20.02 Optimal Timing of Tracheostomy for Prolonged Respiratory Failure after Blunt Trauma

J. E. Keenan1, B. C. Gulack1, D. P. Nussbaum1, C. Green1, M. L. Shapiro1, S. N. Vaslef1, J. E. Scarborough1  1Duke University Medical Center,Durham, NC, USA

Introduction: Controversy exists over when tracheostomy should be performed in the critically ill trauma patient with prolonged respiratory failure.  The purpose of this study was to determine the optimal timing of tracheostomy in this population using a large national data source.

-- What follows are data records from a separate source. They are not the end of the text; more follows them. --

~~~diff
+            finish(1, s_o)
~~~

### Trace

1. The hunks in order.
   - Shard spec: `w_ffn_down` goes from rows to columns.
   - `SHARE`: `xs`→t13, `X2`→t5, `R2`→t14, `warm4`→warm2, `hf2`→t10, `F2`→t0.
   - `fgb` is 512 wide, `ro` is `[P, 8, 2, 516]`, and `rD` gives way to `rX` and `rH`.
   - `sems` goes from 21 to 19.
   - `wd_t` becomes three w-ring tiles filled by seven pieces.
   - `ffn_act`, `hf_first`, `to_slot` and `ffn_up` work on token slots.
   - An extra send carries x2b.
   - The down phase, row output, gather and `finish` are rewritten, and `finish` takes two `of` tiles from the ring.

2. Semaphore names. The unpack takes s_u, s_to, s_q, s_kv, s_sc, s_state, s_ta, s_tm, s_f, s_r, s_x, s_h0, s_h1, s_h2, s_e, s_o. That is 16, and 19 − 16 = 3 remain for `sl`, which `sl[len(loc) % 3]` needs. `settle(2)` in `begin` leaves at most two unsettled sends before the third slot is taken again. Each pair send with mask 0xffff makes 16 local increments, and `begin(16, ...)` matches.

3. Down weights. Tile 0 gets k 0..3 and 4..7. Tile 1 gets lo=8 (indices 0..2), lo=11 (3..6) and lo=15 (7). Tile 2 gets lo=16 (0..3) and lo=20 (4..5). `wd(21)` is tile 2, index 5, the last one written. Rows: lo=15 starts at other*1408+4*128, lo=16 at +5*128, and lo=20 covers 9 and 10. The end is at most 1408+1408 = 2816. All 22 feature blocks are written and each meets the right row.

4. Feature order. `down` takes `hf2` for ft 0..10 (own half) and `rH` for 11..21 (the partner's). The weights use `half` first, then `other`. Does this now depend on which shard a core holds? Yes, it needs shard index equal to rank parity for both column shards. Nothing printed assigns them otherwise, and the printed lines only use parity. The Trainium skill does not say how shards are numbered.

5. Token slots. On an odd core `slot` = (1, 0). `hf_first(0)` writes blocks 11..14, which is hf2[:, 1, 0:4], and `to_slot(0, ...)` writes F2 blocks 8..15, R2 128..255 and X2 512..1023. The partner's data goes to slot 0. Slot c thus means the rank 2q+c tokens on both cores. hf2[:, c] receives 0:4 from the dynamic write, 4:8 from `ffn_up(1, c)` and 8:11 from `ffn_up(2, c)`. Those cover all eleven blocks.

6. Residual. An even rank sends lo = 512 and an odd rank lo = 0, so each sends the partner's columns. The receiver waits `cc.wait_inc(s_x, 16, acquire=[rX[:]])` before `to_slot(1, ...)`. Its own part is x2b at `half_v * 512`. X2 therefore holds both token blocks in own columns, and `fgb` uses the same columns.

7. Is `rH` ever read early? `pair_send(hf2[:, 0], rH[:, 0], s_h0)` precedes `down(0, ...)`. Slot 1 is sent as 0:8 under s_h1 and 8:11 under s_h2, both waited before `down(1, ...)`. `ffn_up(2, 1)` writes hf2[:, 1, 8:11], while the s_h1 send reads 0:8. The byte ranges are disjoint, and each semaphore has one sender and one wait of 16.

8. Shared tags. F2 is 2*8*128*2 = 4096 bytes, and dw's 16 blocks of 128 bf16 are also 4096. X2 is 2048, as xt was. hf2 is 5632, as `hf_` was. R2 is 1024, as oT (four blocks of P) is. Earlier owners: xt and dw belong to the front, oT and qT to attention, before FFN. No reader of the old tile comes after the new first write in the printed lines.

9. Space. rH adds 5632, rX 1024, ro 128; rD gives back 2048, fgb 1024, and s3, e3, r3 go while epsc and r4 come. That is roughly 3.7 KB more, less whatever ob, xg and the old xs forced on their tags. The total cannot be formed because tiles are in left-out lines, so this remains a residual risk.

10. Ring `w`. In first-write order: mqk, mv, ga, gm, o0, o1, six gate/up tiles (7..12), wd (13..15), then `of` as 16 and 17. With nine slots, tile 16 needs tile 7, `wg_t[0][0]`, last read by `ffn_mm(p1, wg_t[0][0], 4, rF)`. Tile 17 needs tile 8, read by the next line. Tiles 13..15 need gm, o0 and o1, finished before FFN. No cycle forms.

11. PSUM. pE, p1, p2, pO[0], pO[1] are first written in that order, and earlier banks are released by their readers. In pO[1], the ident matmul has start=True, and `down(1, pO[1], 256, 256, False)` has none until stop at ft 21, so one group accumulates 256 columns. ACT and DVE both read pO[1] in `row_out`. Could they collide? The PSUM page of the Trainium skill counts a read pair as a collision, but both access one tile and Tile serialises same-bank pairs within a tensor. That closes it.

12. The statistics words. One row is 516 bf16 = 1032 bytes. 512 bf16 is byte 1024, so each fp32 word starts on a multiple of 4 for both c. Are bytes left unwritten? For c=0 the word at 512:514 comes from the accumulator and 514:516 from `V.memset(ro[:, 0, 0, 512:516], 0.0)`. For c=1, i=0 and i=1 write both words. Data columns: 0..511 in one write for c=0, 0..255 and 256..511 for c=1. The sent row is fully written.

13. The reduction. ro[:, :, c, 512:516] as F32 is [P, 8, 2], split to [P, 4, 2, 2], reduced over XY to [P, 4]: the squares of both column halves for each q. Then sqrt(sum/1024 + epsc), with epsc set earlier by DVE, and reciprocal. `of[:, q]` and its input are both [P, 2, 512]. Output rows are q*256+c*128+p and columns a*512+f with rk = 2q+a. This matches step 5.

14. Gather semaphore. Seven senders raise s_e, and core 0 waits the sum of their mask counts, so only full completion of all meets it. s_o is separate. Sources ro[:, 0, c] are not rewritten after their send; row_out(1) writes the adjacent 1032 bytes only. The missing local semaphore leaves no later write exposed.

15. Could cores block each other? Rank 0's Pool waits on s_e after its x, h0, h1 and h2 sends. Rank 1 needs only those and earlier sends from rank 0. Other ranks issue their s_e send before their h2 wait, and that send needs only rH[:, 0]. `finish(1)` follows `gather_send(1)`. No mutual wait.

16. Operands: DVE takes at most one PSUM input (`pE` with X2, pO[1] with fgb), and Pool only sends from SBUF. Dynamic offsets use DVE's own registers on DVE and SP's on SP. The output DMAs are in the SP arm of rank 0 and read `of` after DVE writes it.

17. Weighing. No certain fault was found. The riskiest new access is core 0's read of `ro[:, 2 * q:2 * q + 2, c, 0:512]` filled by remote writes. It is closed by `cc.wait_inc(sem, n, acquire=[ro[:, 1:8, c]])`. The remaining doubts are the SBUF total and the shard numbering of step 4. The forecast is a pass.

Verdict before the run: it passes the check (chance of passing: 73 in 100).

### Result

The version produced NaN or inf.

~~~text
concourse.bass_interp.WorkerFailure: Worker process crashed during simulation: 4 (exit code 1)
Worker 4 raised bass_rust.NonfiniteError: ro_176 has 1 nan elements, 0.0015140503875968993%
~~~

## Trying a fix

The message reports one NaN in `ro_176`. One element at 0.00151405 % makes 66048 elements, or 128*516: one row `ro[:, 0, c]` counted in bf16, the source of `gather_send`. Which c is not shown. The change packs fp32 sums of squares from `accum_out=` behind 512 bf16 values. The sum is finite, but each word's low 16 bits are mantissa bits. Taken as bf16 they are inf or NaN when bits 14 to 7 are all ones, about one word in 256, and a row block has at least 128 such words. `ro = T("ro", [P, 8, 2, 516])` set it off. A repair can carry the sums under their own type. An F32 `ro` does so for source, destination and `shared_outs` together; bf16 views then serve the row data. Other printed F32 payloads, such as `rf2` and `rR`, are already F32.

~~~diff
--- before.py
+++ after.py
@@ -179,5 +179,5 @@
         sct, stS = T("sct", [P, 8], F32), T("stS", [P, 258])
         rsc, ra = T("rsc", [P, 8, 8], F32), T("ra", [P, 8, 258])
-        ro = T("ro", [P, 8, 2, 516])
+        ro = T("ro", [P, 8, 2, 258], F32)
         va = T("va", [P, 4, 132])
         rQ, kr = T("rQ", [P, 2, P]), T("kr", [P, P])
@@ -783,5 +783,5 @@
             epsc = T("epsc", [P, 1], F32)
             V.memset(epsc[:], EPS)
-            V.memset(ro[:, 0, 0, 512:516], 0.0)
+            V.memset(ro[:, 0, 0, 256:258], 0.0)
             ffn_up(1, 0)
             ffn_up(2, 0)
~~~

Methods: The research data set of the National Trauma Data Bank (years 2008-2011) was used to identify a cohort of adult patients who required tracheostomy within the first 21 days of hospitalization after blunt trauma (with ISS ≥9) and who had been directly admitted to the ICU or operating room from the emergency department.  Patients who may have required tracheostomy for airway stabilization rather than prolonged respiratory failure were excluded, including those who underwent tracheostomy within 4 days from admission, those with head or neck injuries (defined as abbreviated injury scale ≥1), and those who spent less than one day in the ICU.  A restricted cubic spline analysis was performed to determine how timing of tracheostomy was associated with in-hospital mortality. The cohort was stratified based on the results of this analysis.  Unadjusted baseline demographics, characteristics, and outcomes were compared between groups. Multivariable logistic regression analysis was employed to evaluate the independent association of timing of tracheostomy with mortality after adjustment for age, gender, race, payor status, ACS trauma verification level, ISS, and emergency department GCS.

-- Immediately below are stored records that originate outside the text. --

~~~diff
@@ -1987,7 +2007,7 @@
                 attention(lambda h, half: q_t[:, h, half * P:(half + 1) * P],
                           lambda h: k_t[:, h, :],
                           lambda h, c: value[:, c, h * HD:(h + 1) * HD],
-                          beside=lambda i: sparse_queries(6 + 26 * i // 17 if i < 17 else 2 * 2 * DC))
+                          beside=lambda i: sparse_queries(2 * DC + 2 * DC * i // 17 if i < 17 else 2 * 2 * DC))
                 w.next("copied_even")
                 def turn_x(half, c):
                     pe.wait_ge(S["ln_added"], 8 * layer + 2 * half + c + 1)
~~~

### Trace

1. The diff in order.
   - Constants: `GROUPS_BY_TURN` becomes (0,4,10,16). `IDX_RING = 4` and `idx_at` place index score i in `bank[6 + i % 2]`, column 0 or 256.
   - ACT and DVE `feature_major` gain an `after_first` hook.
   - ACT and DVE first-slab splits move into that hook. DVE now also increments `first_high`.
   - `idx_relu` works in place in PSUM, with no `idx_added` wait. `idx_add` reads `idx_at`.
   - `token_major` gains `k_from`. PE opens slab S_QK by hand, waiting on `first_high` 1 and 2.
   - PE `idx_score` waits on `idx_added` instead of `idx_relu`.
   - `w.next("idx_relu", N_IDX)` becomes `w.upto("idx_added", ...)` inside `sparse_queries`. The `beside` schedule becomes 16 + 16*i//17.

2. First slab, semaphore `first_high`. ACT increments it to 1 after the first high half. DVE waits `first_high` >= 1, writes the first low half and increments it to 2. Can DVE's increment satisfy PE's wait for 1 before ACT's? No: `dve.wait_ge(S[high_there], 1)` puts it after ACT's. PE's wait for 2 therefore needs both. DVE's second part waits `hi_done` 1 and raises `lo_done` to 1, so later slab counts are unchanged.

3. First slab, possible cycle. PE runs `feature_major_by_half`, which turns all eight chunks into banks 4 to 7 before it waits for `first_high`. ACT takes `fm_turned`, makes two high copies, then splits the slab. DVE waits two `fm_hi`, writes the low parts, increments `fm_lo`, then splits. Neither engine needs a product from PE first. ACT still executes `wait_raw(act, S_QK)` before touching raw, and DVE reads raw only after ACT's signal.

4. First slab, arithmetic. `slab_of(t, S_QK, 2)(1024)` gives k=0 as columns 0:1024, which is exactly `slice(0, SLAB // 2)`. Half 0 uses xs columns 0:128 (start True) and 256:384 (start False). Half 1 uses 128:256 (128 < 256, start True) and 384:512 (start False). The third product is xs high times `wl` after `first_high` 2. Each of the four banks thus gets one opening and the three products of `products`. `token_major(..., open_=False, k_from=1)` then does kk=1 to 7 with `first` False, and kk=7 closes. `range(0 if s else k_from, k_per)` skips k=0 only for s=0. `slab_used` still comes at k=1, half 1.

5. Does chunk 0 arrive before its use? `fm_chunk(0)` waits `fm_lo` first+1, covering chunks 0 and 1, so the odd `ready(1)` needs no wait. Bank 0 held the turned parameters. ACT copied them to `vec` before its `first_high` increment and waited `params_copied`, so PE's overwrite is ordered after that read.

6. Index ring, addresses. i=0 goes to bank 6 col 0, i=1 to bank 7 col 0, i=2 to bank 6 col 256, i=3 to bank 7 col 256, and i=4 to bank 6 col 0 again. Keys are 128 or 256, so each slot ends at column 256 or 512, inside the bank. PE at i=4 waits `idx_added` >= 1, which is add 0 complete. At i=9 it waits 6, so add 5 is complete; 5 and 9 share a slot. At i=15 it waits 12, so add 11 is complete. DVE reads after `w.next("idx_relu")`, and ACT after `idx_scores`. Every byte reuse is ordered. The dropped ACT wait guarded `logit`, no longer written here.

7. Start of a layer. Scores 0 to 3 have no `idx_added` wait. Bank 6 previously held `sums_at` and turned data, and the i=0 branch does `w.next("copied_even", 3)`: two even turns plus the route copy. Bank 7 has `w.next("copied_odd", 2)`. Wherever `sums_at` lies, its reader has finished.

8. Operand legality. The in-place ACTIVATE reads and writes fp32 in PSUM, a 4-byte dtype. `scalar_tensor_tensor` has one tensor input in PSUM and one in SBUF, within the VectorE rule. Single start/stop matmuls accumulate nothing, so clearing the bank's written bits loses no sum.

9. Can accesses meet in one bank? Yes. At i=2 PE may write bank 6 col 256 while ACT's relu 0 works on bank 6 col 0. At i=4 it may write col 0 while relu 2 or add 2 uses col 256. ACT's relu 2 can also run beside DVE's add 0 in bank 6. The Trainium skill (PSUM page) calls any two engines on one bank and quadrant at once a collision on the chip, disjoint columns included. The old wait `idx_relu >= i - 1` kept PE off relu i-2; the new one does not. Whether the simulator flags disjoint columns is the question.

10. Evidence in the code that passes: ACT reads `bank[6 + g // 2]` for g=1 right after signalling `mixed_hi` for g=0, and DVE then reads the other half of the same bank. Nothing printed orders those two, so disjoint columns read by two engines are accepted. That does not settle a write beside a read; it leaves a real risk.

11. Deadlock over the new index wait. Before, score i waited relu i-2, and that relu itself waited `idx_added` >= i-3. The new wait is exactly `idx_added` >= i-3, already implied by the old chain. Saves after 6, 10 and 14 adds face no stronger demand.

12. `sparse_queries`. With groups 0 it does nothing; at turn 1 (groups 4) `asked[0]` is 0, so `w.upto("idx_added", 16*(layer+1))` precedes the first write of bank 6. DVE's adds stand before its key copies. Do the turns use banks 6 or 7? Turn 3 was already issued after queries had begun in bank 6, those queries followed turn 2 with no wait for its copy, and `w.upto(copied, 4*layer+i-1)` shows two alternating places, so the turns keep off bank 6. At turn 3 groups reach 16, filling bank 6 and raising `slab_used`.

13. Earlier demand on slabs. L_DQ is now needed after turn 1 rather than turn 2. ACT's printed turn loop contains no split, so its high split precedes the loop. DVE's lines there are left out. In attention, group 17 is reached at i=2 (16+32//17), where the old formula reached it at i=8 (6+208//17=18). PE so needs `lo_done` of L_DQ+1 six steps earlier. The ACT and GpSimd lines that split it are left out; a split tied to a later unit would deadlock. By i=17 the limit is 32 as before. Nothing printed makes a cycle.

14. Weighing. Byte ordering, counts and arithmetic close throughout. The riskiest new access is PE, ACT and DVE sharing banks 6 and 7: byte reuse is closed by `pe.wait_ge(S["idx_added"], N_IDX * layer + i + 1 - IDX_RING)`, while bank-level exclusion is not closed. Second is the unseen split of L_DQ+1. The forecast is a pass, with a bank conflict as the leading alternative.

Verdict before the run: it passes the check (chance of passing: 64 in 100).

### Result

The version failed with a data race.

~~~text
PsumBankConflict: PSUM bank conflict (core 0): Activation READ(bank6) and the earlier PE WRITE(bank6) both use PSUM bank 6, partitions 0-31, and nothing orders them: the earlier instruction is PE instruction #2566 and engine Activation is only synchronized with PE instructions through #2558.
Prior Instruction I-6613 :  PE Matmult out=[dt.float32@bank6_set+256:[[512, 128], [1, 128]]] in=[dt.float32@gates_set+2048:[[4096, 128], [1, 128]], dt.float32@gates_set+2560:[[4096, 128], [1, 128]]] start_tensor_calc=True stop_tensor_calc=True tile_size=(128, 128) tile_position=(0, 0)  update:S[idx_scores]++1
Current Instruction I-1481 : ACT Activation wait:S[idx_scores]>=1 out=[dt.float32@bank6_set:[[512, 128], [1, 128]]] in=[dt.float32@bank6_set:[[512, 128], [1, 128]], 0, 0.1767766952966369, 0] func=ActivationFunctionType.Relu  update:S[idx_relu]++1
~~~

Results: 9,187 patients were included in the study.  Overall in-hospital mortality was 9.9% (n=899).  Based on restricted cubic spline analysis, probability of mortality appeared to be higher in patients who underwent tracheostomy prior to hospital day 11  (Figure). The cohort was therefore stratified into early and delayed tracheostomy groups based on whether the patient underwent tracheostomy before or on/after hospital day 11, respectively.  There were 5,121 (55.7%) patients in the early tracheostomy group, and 4,066 (44.3%) in the delayed tracheostomy group.  Prior to adjustment, the delayed tracheostomy group had a significantly decreased mortality compared to the early tracheostomy group (8.8% vs 10.7%, p=0.004).  Following adjustment with multivariable logistic regression, the delayed tracheostomy group continued to have significantly decreased odds of mortality compared to the early tracheostomy group (AOR: 0.83, 95% CI: 0.71-0.96).

Conclusion: This study of a large national cohort supports that delaying tracheostomy up to hospital day 11 provides survival benefit in patients with prolonged respiratory failure after blunt trauma.  Trauma surgeons and critical care physicians should therefore consider avoiding tracheostomy placement prior to this time point.